According to a "list drawn up by Afghan officials," 95 children were "among the 140 people said to have died in a recent U.S.-Taliban battle in western Afghanistan." Afghan authorities blame the deaths on U.S. air strikes, but the U.S. military disputes their claim.

The Obama administration reported yesterday that the financial condition of Medicare and Social Security has deteriorated, in part due to the recession. As a result, Medicare is expected to run out of funds by 2017, while the Social Security trust fund "will be exhausted in 2037." Spending for both programs accounted for more than one-third of the federal budget last year. 

As AIG CEO Edward Liddy faces Congress again today, new documents have emerged showing that "senior officials at the Federal Reserve Bank of New York received details about the bonuses more than five months before the firestorm erupted." However, the New York Fed did not alert the Obama administration to the potential controversy until the end of February.

The New York State Assembly approved legislation last night that would make New York the sixth state to allow same-sex marriage with a pivotal vote on the measure now shifting to the State Senate. Gov. David Patterson (D) has offered strong support for the bill's passage.

The Senate Foreign Relations Committee approved Harold Koh's nomination to become the State Department legal adviser yesterday by a vote of 12 to five. Koh's nomination now goes to the full Senate, though the vote has not yet been scheduled.

Senate Democrats expect to lose the vote on the confirmation of David Hayes as Deputy Secretary of the Interior this morning, which would mark "the first time Congress votes to reject one of President Obama's nominees." Sen. Robert Bennett (R-UT) is leading the GOP opposition to Hayes over Obama's decision to cancel oil and gas leases in Utah." "This is not about Hayes," his spokesman admitted.

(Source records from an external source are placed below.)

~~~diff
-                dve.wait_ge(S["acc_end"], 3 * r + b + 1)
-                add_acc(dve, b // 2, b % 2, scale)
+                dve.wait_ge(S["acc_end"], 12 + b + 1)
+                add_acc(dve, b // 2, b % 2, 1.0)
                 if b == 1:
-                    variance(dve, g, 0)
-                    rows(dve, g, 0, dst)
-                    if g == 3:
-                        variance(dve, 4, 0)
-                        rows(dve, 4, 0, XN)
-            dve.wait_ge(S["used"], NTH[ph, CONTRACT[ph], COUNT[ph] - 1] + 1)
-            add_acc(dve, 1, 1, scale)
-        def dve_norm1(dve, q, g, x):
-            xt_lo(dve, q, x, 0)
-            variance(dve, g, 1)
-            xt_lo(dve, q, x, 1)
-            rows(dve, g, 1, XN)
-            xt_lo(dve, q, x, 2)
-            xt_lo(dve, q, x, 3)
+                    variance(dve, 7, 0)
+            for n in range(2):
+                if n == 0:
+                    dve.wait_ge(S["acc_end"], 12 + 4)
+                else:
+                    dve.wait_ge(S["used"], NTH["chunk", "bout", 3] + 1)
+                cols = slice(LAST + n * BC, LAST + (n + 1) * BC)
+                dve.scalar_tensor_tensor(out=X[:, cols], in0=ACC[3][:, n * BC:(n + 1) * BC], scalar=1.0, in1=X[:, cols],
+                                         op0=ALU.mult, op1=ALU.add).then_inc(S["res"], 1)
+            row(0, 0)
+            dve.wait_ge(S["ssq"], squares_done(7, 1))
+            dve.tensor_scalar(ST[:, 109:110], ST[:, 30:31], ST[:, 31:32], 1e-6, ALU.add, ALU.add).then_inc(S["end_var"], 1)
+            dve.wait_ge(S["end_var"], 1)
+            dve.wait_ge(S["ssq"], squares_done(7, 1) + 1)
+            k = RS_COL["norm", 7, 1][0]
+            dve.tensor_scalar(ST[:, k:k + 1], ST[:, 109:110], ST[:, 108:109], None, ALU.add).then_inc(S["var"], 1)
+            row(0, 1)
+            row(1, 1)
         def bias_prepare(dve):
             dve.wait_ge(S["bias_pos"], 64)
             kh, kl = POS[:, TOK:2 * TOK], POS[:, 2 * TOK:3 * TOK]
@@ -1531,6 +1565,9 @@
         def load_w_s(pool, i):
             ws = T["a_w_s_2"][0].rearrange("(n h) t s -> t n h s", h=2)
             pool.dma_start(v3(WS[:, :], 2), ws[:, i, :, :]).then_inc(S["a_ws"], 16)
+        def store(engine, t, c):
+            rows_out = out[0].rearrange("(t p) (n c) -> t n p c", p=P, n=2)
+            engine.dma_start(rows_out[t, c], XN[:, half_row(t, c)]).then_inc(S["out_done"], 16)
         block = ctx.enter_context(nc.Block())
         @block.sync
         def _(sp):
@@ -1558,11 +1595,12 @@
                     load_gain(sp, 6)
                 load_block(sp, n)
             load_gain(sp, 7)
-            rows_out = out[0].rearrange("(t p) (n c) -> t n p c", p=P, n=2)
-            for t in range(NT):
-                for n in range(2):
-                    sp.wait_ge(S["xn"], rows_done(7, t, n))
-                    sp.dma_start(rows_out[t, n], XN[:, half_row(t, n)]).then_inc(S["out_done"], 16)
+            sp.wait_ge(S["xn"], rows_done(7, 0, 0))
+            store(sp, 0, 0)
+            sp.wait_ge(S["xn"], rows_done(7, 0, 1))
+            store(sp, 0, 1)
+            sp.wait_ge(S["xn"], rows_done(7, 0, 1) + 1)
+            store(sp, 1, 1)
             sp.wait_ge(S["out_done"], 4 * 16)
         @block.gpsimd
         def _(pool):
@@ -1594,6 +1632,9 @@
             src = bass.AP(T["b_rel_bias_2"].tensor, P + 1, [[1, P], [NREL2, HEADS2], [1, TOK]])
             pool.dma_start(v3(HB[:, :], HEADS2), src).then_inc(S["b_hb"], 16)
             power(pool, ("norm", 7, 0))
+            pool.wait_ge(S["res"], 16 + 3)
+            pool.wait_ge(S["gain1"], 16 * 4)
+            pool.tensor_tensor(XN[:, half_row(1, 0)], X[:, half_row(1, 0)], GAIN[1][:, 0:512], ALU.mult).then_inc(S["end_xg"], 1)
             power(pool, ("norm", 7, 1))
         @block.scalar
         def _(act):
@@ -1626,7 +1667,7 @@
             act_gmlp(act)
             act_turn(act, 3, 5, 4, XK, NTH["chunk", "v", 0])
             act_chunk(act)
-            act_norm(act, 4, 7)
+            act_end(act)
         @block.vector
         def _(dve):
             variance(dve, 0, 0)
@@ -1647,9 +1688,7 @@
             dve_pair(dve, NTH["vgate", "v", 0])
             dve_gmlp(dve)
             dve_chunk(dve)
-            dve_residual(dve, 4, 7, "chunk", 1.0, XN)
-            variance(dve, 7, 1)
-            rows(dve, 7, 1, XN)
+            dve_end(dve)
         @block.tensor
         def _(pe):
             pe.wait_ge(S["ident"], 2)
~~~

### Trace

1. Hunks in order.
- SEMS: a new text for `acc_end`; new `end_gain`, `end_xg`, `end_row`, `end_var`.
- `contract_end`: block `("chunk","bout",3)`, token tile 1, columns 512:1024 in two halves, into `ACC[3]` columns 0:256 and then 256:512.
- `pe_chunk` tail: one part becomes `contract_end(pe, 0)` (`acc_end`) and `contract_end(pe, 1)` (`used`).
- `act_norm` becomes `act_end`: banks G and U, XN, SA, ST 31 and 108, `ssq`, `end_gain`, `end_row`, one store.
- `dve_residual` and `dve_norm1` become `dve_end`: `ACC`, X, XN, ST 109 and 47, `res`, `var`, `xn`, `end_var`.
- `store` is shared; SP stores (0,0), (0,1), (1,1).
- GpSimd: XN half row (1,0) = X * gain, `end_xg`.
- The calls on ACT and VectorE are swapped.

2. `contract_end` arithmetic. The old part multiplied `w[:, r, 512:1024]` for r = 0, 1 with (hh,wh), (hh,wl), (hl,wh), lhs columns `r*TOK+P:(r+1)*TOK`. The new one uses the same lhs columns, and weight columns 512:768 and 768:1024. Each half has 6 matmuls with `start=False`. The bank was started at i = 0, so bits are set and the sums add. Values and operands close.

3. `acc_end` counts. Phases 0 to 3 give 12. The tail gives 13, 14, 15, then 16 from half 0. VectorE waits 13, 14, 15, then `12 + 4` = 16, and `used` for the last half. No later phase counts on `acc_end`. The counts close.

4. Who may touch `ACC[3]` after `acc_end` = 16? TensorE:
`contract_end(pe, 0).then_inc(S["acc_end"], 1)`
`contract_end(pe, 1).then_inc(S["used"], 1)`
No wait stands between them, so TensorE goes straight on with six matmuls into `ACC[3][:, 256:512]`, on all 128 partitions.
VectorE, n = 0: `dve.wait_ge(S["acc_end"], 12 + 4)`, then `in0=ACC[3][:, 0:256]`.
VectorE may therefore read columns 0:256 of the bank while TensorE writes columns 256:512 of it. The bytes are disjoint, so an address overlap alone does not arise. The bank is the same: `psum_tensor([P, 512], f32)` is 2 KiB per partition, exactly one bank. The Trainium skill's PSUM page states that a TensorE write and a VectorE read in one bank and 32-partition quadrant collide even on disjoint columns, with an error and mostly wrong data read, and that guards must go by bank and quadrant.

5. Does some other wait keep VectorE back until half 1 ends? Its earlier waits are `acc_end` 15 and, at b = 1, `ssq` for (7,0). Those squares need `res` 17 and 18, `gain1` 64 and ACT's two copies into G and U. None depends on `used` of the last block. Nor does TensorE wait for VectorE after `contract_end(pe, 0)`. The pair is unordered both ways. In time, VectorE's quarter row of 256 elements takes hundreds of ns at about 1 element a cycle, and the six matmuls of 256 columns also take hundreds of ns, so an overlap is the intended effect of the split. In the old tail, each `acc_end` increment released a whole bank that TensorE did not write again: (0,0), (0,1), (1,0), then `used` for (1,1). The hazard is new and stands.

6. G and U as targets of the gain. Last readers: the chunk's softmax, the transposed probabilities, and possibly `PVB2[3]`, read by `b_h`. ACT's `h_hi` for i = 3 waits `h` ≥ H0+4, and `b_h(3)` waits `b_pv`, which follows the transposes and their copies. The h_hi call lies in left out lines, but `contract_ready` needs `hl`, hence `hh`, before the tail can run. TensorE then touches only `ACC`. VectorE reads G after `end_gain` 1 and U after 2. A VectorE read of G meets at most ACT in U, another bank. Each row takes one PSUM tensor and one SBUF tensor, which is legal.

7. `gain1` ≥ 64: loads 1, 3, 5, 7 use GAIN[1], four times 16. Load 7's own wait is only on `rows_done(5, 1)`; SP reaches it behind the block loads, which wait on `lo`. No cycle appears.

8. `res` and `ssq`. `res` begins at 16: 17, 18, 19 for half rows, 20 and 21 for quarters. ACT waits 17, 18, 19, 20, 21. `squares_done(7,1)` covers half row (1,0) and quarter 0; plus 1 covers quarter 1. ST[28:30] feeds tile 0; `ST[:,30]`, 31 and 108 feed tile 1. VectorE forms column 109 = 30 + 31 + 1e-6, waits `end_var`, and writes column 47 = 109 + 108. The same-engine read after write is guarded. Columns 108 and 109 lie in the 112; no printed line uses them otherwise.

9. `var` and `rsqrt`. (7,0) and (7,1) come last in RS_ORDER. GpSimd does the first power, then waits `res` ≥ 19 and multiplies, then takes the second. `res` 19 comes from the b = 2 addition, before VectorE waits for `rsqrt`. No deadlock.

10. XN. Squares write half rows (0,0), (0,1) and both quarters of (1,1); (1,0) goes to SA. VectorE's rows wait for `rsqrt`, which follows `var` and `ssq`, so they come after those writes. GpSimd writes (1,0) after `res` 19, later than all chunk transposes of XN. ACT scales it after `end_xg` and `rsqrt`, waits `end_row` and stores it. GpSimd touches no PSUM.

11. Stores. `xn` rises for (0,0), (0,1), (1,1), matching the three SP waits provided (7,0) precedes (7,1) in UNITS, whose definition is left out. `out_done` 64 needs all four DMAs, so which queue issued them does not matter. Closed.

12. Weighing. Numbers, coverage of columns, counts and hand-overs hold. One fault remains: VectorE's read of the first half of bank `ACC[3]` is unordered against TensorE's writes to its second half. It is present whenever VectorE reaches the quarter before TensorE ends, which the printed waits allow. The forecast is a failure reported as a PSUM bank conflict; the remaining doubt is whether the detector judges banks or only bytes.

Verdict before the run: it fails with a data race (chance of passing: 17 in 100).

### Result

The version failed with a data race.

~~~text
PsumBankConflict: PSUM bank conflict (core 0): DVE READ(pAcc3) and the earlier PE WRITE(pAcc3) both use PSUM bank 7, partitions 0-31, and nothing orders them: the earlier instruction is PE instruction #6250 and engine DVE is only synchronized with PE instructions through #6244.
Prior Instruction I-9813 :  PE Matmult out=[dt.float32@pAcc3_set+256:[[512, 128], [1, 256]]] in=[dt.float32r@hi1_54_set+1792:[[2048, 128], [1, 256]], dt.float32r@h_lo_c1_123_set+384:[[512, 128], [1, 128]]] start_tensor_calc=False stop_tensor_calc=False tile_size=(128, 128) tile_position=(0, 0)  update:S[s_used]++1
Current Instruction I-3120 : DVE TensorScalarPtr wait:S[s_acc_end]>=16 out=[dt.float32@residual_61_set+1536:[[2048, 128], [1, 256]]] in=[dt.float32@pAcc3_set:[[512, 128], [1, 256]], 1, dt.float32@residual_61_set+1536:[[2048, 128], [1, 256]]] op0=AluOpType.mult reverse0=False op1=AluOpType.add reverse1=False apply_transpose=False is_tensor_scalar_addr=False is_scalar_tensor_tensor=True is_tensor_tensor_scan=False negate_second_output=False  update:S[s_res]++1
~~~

Though there is a "widely reported expectation that President Barack Obama will be looking for a qualified woman" to replace Justice David Souter on the Supreme Court, a new Gallup poll found that "64 percent of Americans say it doesn't matter to them whether Obama appoints a woman." Another 26 percent said that it would be "a good idea, but not essential."

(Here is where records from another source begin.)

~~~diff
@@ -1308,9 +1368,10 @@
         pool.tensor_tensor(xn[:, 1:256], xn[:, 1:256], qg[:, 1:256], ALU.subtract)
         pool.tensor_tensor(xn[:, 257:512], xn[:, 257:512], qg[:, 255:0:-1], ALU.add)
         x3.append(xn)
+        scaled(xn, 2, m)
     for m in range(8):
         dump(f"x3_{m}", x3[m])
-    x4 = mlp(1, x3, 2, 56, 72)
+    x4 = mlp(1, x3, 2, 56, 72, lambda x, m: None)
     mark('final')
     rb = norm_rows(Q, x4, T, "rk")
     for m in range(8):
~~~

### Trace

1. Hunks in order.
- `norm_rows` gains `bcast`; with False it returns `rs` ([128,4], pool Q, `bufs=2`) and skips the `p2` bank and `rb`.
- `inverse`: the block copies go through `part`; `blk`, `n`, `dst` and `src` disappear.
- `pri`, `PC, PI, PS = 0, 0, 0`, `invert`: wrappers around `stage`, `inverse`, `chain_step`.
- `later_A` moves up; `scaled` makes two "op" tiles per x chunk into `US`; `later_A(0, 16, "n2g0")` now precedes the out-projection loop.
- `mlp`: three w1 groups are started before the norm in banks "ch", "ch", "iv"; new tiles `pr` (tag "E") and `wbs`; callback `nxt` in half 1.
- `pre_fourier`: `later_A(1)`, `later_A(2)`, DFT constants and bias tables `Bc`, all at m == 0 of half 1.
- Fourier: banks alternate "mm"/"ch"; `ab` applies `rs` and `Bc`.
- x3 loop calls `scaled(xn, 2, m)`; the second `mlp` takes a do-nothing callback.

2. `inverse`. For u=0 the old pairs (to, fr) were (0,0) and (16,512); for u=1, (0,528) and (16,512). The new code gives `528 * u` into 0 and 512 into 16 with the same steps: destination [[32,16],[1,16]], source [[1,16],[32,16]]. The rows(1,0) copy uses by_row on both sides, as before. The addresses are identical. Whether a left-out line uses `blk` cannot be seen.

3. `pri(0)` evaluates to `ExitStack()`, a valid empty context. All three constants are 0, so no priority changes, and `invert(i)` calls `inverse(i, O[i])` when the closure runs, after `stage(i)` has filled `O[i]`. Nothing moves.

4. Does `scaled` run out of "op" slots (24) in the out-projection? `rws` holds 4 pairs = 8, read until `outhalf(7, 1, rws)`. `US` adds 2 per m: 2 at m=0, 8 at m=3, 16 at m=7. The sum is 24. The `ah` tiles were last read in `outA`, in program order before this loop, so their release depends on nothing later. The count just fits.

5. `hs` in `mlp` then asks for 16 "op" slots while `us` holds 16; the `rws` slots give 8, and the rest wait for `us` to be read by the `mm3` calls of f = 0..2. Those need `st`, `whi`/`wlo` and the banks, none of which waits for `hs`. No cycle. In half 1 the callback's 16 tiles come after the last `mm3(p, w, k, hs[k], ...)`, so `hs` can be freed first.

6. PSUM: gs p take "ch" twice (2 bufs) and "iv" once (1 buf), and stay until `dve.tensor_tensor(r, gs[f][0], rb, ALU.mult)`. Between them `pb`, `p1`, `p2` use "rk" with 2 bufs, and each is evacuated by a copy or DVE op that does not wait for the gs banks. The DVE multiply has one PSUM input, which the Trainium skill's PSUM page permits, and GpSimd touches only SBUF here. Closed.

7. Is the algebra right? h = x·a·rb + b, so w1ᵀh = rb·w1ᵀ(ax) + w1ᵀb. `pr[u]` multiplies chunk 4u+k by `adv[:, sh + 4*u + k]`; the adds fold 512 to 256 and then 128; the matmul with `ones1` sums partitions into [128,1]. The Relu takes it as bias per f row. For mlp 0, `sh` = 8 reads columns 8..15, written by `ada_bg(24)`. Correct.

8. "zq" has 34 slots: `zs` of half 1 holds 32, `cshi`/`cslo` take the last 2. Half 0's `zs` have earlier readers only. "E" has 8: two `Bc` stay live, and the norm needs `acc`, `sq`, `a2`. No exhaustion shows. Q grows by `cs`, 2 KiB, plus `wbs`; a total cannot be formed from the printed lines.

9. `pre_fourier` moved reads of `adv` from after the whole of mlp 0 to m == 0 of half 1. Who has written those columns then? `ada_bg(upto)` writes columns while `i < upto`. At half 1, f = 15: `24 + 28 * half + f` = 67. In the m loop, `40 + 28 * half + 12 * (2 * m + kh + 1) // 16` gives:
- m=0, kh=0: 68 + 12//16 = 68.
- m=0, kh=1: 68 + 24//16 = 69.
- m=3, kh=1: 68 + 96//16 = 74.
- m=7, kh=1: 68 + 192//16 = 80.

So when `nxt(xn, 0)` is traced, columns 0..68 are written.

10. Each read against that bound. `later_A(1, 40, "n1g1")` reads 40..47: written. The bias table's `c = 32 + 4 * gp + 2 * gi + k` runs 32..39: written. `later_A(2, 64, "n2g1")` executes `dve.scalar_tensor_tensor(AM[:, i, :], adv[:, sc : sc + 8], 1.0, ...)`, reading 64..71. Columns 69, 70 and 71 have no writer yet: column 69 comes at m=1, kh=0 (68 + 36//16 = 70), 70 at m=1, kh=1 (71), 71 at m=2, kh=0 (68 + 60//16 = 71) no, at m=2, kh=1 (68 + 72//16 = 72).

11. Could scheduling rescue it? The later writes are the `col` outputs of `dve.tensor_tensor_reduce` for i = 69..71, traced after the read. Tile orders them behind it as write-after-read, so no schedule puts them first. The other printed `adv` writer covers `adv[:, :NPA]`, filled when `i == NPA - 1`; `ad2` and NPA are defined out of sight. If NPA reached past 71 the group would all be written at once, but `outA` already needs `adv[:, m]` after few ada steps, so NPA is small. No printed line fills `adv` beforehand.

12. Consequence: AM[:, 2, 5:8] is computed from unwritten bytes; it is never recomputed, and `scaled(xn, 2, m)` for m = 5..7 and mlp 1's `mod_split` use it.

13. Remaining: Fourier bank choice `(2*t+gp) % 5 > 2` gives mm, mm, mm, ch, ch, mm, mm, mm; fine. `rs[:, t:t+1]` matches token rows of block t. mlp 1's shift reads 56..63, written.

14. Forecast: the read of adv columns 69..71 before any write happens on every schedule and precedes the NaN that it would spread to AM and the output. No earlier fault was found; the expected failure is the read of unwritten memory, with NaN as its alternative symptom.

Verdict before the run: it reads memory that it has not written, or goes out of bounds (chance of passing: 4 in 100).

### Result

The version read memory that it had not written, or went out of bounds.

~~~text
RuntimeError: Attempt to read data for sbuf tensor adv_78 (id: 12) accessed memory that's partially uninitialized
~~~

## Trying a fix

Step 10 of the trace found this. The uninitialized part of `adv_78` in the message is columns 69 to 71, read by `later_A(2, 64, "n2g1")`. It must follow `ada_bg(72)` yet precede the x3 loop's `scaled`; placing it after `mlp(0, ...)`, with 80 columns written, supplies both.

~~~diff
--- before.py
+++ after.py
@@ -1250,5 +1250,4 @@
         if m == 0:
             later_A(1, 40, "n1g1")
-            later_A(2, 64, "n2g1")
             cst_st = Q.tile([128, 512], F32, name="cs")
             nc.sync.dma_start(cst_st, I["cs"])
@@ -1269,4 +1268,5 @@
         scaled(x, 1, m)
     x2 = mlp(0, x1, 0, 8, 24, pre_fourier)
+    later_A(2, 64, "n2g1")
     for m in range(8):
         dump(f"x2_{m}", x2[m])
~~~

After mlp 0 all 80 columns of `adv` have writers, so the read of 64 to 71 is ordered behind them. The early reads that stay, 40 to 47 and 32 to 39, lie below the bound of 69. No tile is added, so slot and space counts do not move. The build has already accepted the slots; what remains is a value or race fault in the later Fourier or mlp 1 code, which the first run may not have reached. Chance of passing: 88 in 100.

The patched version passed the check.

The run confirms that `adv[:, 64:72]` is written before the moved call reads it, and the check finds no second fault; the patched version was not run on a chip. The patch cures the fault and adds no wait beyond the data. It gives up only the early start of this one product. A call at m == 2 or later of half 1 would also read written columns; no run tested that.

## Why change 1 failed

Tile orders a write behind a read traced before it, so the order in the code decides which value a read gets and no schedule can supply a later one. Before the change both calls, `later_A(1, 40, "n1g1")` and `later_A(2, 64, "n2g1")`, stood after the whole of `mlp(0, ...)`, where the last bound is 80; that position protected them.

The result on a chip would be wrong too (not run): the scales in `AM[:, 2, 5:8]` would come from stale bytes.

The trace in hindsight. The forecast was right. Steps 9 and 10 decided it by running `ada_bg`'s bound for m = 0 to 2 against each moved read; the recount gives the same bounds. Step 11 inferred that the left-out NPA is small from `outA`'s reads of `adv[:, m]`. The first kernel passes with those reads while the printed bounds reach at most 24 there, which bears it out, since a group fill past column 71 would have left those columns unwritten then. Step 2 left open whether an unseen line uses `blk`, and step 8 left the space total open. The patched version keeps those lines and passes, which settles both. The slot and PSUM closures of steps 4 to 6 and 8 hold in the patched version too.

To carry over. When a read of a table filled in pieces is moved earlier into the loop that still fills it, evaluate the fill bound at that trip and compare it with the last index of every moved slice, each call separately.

And finally: Utah Attorney General Mark Shurtleff (R) yesterday had a "Twitter spasm," and "inadvertently confirmed on Twitter...that he'll challenge Sen. Bob Bennett (R-UT) in 2010." Shurtleff "later sent a message saying he thought he was responding to one individual and quickly pulled down the messages, but not before they were widely distributed." His original plan was to announce his candidacy on May 20. (View his Twitter messages here.)



BLOG WATCH

Conservative Judge Richard Posner describes "the intellectual decline of conservatism."

Conservatives are outraged over the release of torture photos, but not over torture itself.

The National Review thinks President Obama's health cost savings are too vague and optimistic, but they love Newt Gingrich's even vaguer and more optimistic alternatives.

Washington Post columnist Richard Cohen forgets that he already made up his mind on whether torture works.

New York Times columnist Ross Douthat claims that the pro-choice movement is not "comfortable with the language of rights and liberties."

Business Roundtable declares, "We're going to spend whatever it takes" to defeat corporate tax reform.

Philadelphia Inquirer hired John Yoo as a columnist.

DAILY GRILL

"[Director of National Intelligence] Dennis Blair comes out and says that these enhanced techniques worked and he probably would have done it in 2002."
-- MSNBC's Joe Scarborough, 5/12/09

VERSUS

"I like to think I would not have approved those methods in the past...the damage they have done to our interests far outweighed whatever benefit they gave us and they are not essential to our national security."